Oh, I did write a poem recently, in honor of Jason and my upcoming anniversary. I had an overly-ambitious idea of writing a handful of poems, printing them out on very nice stationary, sealing them in envelopes, and then presenting them to Jason at the end of the month in a stack tied with a pretty ribbon. Then I realized that I really should concentrate on the thesis!
So anyway, I'll post "The Beginning" here after a few more minor revisions. Poetry writing is a great breath of relief when you're trapped in the middle of a yawning, gaping fiction thesis. I wrote the poem in a day, mulling some of the lines over in my head before penning them, typing the last stanza in the fifteen minutes before workshop. And when the first draft was complete, I felt such a sense of accomplishment! Sure, I get the same rush when I finish a short story draft, but that's after weeks, months, even years of thinking and writing.
I find I use different compartments of my mind to write poetry, as opposed to fiction. For poetry, I am engulfed in language and rhythm, and that kickass last stanza. For fiction, I have to consider character development, plot, setting, dialogue, where scenes should go and for how long, and an equally satisfying ending. I wonder if anyone else feels this way?
Thursday, April 07, 2005
Tonight is another John-Debbie gig, at some undisclosed location. I plan on glamming out in fishnet stockings and some short skirt. Deidre's very nice violet/brown hair has also inspired me to seek manic panic hair dye and try something a little punky on myself. maybe a violet, or a dark blue. nothing too obnoxious.
Wednesday, April 06, 2005
This is the book of poetry I am currently reading. It's The Saint of Burning Down (an excellent title, in my opinion) by Nicole Cuddeback, who coincidentally is a SLC alum. I go through strange, smallish fits of poetry reading because A) I feel poetry is good for me, and B) it is a genre I often find myself reluctant to read. For one thing, I'm still not sure I know how to read a poem. Because I am a writer, I appreciate language, and I often enjoy provocative, particularly well-crafted lines or even stanzas. But I am also an impatient reader, a speed-reader from early childhood. I cannot just stop at one poem, put the collection down, and let my mind percolate on it for a while. No, I have to read through five or six poems, until themes and images are mangled and merged, until I am (usually) entirely confused.

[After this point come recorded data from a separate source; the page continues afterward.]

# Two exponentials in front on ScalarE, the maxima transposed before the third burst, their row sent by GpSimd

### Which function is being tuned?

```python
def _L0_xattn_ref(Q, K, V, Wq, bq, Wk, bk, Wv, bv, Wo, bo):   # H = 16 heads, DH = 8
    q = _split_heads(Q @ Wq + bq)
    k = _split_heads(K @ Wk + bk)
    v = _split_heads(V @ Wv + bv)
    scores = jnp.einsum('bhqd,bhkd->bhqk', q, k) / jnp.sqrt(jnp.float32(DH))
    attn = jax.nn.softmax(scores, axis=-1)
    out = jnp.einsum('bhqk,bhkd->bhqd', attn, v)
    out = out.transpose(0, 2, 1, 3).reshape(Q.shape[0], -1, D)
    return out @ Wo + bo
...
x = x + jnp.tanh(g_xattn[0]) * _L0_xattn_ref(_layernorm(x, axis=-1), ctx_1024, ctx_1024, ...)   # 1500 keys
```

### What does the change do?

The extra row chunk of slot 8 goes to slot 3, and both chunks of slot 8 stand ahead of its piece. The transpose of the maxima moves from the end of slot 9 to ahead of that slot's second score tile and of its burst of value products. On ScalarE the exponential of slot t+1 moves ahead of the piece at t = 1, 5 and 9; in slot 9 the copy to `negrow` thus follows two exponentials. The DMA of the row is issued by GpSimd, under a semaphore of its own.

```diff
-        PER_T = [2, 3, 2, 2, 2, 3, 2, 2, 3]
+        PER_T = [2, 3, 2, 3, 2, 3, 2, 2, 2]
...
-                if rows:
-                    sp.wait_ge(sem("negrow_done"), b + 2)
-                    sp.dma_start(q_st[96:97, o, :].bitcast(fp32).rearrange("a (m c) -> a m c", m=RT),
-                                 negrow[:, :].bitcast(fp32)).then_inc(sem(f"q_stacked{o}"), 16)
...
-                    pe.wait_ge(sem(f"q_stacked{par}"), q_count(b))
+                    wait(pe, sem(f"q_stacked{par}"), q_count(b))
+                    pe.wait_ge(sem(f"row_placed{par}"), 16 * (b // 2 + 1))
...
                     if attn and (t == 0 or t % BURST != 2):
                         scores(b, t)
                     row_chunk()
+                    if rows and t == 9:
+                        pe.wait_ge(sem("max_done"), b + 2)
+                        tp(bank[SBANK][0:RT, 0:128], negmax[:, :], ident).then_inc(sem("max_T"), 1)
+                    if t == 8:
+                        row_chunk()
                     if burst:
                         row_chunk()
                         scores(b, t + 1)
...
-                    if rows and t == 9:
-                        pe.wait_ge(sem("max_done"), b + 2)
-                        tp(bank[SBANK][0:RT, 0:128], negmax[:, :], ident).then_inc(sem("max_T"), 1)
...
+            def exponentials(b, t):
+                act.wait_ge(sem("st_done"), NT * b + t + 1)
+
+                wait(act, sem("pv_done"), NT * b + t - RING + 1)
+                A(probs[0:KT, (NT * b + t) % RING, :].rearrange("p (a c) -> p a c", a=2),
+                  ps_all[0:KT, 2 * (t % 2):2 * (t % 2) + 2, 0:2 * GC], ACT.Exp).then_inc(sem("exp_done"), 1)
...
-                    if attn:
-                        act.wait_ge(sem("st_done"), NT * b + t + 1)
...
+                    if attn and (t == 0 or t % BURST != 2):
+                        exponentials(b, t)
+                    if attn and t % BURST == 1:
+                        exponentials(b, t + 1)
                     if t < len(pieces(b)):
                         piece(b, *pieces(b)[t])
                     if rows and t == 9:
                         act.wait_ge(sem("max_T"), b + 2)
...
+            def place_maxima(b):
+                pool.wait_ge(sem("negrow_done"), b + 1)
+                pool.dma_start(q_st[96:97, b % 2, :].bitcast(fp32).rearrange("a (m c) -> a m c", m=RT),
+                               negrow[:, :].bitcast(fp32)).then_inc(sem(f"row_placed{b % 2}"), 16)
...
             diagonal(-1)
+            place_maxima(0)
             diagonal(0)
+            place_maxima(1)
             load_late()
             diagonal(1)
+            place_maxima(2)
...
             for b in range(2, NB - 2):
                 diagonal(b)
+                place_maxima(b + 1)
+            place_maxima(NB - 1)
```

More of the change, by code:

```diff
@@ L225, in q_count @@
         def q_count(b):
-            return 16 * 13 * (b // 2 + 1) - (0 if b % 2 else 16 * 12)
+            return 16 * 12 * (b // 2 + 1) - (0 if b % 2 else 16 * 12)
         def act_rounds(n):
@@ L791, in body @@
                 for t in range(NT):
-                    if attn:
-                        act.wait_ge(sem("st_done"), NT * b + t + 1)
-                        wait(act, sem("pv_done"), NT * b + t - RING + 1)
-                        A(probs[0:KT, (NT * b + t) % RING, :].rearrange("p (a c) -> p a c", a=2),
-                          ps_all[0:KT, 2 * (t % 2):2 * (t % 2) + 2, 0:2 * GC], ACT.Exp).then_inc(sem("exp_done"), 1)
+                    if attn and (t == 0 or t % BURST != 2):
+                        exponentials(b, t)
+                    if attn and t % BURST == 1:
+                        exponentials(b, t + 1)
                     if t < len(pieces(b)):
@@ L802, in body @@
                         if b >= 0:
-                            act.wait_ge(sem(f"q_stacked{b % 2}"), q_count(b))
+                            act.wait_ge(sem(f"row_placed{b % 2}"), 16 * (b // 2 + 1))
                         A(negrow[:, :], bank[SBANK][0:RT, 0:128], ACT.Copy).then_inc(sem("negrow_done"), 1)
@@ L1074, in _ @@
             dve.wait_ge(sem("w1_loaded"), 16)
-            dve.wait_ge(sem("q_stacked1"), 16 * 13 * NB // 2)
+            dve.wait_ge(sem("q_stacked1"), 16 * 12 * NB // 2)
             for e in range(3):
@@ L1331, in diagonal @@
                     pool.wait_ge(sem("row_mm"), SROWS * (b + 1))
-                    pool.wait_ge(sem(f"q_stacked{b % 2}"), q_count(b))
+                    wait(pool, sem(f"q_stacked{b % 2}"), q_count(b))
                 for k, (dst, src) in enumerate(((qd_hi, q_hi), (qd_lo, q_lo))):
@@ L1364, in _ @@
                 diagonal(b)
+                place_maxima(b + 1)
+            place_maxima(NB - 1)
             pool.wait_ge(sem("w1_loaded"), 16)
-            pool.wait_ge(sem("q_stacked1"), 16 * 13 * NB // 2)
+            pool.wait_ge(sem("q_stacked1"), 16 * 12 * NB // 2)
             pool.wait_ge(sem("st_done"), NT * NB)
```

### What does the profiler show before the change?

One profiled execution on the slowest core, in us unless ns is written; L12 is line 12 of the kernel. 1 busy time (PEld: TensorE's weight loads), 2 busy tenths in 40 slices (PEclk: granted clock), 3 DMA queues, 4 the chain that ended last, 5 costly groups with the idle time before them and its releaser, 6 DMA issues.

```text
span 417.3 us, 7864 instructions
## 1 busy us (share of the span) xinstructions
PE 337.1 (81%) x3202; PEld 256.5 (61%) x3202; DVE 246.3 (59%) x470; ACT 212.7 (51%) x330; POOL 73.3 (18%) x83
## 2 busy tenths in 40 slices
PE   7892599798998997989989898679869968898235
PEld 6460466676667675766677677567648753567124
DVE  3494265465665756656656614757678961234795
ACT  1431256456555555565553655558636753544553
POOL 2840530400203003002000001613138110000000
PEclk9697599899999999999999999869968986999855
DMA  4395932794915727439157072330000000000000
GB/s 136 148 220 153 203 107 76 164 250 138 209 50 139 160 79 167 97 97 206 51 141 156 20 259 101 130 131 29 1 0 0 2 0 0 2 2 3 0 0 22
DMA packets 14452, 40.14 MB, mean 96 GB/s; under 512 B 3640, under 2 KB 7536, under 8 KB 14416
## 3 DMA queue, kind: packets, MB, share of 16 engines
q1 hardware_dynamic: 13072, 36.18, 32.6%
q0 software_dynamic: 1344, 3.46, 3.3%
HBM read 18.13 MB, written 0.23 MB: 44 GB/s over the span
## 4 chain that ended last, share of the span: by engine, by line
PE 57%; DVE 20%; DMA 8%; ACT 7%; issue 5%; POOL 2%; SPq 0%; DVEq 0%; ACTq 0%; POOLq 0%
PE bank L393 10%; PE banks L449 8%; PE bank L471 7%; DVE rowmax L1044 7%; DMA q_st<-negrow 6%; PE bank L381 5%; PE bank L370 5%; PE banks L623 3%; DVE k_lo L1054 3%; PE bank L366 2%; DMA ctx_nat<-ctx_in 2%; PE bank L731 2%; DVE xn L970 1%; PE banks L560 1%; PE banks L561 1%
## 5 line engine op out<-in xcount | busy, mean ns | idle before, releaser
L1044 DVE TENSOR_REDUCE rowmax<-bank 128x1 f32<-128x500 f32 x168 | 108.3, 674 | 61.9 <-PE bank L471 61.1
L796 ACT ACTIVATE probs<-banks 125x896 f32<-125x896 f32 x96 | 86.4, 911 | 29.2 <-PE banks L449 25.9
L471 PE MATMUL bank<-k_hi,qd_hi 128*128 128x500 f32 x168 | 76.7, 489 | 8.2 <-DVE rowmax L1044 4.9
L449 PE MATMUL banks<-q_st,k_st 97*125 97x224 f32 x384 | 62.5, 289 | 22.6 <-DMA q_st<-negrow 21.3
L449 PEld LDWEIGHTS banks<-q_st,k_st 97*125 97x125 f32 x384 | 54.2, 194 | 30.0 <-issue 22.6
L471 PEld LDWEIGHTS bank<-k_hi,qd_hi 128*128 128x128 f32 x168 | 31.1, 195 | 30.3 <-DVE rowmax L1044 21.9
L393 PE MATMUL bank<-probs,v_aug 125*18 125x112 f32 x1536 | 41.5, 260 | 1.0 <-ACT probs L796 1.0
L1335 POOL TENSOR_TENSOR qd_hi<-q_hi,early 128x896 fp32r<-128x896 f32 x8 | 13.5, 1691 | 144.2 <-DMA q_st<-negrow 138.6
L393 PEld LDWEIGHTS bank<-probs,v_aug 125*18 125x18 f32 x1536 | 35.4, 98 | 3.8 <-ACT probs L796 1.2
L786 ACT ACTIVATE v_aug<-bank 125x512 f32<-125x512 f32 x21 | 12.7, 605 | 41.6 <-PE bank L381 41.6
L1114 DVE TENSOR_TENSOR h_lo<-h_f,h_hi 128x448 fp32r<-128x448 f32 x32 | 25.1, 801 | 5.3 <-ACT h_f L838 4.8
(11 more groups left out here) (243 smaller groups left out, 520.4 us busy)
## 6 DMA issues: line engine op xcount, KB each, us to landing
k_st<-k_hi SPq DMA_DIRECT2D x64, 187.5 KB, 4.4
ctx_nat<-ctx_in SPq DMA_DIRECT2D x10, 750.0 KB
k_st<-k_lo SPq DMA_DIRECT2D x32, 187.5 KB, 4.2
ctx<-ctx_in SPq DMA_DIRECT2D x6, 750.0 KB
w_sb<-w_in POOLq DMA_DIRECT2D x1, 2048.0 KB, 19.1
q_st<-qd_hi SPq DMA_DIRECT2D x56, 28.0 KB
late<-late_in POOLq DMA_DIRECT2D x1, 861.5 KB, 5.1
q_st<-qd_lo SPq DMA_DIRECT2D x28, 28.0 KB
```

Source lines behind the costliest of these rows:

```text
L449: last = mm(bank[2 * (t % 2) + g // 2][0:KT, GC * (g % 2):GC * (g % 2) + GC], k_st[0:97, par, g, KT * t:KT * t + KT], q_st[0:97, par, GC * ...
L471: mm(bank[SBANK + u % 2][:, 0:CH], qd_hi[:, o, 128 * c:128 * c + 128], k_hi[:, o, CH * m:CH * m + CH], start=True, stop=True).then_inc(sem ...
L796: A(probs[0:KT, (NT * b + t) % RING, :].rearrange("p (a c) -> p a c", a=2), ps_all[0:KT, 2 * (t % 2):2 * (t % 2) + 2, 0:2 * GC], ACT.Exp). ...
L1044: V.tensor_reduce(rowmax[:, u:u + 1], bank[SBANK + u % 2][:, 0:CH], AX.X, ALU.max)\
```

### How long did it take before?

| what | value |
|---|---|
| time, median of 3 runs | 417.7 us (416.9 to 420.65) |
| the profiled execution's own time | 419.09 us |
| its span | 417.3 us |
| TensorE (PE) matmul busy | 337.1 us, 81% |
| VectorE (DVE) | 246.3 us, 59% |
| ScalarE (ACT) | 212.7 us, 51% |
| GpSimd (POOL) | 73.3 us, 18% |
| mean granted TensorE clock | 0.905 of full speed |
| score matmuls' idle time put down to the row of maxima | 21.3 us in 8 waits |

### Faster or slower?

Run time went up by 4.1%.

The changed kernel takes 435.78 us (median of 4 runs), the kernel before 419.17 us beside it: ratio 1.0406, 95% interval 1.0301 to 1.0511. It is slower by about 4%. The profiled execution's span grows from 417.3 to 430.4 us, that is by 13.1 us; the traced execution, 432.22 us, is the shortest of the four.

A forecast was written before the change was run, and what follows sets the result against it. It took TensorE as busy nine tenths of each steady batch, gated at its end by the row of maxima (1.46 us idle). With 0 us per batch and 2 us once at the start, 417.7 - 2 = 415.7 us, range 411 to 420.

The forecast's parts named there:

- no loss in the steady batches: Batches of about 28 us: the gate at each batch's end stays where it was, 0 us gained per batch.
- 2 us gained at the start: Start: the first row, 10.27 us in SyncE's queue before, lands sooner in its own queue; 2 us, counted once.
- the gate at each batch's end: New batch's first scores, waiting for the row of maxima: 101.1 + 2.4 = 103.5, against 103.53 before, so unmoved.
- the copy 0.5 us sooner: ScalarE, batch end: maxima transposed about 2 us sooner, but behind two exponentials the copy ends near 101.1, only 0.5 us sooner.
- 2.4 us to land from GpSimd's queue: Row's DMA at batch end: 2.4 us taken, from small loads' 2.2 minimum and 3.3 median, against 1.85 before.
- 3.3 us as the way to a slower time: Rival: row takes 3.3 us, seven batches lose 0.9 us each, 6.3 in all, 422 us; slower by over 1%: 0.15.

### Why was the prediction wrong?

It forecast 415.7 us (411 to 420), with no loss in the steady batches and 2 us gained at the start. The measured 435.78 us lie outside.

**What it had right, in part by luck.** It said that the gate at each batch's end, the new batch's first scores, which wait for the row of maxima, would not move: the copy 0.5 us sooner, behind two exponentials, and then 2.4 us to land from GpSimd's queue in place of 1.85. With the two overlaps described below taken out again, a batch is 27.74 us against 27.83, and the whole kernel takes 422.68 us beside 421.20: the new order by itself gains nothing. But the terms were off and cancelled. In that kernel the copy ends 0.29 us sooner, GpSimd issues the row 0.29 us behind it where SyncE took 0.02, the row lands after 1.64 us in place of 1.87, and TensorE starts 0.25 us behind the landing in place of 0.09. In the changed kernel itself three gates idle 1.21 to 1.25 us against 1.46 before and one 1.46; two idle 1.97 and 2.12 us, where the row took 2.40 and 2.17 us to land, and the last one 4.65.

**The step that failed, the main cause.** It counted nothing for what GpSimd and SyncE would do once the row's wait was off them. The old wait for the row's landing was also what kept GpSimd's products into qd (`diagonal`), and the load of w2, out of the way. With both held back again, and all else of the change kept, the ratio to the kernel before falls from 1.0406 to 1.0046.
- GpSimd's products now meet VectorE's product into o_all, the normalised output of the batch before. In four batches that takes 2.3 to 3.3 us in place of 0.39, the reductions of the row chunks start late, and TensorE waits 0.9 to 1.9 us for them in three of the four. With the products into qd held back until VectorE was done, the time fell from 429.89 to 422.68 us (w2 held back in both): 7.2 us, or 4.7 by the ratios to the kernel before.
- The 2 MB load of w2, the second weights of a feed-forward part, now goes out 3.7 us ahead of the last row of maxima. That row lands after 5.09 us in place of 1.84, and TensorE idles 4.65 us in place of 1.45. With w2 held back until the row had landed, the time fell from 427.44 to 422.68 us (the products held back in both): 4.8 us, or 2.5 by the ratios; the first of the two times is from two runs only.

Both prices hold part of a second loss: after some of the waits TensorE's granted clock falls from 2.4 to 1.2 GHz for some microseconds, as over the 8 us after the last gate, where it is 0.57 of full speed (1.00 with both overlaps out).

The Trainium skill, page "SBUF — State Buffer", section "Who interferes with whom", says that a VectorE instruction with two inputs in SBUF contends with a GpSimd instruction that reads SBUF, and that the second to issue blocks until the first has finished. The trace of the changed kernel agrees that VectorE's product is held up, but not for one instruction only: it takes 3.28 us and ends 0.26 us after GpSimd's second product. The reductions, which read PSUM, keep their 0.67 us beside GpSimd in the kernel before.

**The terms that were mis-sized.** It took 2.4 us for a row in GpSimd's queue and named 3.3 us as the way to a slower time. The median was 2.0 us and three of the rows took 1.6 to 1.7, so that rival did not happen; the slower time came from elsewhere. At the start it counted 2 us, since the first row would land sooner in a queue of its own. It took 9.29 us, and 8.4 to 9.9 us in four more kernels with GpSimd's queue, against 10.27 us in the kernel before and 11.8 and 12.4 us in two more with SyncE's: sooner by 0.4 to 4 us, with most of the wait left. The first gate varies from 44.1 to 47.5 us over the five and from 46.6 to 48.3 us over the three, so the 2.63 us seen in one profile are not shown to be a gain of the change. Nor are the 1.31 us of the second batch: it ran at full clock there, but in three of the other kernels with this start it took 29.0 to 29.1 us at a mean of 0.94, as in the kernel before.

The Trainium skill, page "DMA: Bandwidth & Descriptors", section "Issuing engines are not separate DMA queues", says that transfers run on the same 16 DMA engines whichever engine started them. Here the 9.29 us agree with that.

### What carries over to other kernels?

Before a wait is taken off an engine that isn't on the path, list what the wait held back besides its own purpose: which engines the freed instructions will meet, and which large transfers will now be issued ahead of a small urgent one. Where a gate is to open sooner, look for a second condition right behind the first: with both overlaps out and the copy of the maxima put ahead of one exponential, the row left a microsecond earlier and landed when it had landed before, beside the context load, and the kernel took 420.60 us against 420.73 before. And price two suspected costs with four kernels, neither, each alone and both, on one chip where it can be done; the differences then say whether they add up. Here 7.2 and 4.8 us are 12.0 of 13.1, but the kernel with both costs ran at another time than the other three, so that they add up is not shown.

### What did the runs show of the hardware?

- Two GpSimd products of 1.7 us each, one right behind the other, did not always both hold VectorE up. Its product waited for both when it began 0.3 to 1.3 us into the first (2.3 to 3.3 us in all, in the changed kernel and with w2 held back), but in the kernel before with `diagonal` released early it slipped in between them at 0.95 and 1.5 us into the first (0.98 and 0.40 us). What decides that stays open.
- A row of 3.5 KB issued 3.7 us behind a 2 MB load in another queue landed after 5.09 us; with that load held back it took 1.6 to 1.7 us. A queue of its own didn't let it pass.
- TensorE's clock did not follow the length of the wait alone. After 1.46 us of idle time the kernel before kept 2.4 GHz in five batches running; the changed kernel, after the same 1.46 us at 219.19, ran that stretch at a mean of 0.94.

You would think that having a poet boyfriend would remedy my poetry-phobia, but so far that hasn't been the case. Jason occasionally spoon-feeds me a poem: a Levine here or there, a Lorca or Neruda. But more often than not, he's also reading fiction -- he's particularly fond of Latin-American novels.
I am halfway through The Saint of Burning Down, and find my reading experience to be pretty much the same as always. There are a few images so beautiful I had to write them down (for example: "blue shoots of ink bloom on the right hand"), but I've read all of them too quickly, and some of the poems veer a little close to language poetry (which aren't supposed to comprehendable anyway, right?). Blah.